Then, the only route in was via the Ramouseh road, already dangerous for the 500 metres or so of exposure to foreign-backed terrorist snipers. Now, that road is closed for the protection of civilians from terrorist sniping and shelling.

This time, the road into Aleppo was the military-mainly SAA-liberated Castello road via Aleppo’s newly-liberated Bani Zaid district. The Castello road, mostly a dirt path sometimes several cars wide, sometimes narrow, still has some risk. While entering on Sunday, at one point a soldier at a checkpoint halted the car and instructed to wait until the vehicle ahead of us was a bit further on, to keep a distance between vehicles–in case one is targeted, it lessens the risk of damage to other vehicles. When leaving this morning a soldier urged the driver to floor it: mortars are falling.

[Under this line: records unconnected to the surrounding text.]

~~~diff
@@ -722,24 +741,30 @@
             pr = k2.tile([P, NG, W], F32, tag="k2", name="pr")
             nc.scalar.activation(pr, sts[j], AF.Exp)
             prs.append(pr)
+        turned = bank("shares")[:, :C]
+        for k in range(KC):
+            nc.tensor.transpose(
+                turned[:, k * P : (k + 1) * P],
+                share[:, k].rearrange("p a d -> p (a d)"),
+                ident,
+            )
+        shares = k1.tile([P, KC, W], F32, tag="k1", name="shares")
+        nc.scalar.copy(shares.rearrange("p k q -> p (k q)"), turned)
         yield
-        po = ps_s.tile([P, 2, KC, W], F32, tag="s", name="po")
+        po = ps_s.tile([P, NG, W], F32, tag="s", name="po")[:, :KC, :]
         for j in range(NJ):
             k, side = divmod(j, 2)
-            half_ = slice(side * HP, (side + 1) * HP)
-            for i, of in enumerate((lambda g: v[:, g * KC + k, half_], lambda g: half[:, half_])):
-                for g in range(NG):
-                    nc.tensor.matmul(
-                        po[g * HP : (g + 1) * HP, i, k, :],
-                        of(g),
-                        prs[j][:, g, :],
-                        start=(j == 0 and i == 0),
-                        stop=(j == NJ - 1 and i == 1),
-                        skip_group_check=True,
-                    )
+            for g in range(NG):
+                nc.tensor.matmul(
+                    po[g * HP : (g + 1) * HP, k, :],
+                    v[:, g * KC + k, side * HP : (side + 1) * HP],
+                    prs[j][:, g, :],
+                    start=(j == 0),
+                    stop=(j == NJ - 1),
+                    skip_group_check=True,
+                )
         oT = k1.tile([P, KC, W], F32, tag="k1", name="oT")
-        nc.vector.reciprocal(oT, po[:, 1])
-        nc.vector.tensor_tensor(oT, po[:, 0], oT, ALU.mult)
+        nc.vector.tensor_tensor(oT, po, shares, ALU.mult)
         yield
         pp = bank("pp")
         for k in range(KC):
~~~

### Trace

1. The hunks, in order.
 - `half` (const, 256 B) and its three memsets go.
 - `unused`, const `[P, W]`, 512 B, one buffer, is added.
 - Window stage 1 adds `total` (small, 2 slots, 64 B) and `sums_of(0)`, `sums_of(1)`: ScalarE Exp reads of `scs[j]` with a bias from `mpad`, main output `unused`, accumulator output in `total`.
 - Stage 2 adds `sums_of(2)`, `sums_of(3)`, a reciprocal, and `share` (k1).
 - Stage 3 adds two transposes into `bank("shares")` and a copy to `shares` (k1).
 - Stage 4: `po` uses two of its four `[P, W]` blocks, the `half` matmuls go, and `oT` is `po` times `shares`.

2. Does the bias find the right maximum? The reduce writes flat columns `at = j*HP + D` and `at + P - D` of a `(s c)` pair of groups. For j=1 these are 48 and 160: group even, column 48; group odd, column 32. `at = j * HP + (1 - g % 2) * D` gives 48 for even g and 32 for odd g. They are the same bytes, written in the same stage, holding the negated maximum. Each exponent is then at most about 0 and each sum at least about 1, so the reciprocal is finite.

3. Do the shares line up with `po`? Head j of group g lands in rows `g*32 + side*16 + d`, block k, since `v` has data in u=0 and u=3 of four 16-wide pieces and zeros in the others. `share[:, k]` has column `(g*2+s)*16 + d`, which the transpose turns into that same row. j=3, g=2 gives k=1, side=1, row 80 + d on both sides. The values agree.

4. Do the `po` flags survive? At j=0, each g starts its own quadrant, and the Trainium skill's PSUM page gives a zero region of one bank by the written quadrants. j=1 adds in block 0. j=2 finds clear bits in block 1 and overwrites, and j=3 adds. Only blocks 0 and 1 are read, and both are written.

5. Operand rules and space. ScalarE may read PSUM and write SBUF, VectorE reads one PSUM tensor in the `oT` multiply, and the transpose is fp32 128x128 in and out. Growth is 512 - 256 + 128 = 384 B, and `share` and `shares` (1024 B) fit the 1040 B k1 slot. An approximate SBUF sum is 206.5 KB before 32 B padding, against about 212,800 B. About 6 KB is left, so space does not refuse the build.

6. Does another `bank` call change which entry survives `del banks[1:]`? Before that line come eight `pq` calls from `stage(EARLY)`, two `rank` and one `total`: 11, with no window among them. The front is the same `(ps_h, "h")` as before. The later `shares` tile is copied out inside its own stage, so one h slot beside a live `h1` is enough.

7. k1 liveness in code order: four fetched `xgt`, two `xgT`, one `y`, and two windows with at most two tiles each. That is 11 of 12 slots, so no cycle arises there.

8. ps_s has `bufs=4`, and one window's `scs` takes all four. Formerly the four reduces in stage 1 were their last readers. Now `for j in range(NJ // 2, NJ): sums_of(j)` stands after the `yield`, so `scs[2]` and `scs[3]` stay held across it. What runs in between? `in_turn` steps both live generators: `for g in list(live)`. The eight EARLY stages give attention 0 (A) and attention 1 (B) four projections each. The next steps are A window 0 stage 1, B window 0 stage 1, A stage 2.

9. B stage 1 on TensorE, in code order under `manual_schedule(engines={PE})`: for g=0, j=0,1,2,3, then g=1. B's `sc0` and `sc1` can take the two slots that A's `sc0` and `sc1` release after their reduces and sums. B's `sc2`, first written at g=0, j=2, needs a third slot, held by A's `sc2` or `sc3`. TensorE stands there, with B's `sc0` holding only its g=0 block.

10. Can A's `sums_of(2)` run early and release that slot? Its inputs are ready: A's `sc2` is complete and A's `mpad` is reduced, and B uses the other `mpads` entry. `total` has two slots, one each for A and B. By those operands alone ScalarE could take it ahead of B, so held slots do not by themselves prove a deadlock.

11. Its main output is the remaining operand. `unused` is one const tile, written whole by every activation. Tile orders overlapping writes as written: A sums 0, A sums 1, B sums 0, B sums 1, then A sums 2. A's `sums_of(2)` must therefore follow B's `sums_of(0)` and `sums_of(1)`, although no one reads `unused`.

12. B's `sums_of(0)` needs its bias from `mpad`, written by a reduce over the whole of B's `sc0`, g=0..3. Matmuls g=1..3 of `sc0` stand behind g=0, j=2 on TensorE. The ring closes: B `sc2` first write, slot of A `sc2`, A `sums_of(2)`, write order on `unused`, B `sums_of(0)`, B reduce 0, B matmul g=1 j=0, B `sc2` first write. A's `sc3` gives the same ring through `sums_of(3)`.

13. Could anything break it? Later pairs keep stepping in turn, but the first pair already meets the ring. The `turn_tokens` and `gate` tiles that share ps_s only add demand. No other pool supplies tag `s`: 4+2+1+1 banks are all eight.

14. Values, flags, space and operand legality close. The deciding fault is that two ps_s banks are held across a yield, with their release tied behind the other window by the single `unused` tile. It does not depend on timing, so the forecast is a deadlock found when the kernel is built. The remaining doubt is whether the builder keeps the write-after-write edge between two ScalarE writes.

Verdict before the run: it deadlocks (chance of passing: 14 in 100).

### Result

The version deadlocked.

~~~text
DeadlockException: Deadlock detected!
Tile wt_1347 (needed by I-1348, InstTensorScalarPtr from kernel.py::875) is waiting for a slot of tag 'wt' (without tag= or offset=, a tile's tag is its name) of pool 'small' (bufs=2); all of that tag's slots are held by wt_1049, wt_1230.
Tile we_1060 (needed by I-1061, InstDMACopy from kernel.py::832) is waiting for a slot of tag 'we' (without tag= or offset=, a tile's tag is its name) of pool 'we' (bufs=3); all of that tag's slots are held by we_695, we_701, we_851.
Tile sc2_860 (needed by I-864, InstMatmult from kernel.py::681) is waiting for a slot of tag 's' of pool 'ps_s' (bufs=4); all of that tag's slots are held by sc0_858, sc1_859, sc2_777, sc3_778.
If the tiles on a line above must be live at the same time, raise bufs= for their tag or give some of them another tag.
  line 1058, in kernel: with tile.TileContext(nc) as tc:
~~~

In early July in Aleppo, terrorists’ missiles, mortars and explosive bullets fell on the city of over 1.5 million. This time too (all the time actually), although the areas liberated from terrorists are no longer sources of hell-canon fired explosive gas canisters, missiles, rockets and mortars.

The destruction in Bani Zaid and Lairamoun industrial area was vast, with terrorists holed up in the district since late 2012, firing their rockets/missiles/mortars/gas canisters/explosive bullets on Aleppo civilians from these and other areas they still infest. While the cleanup and rebuilding will be a long process, these liberated districts are at least no longer a source of terrorism.

Throughout the neighbours, evidence of terrorists bunkering in behind over-turned buses and other vehicles, and behind walls of barrels.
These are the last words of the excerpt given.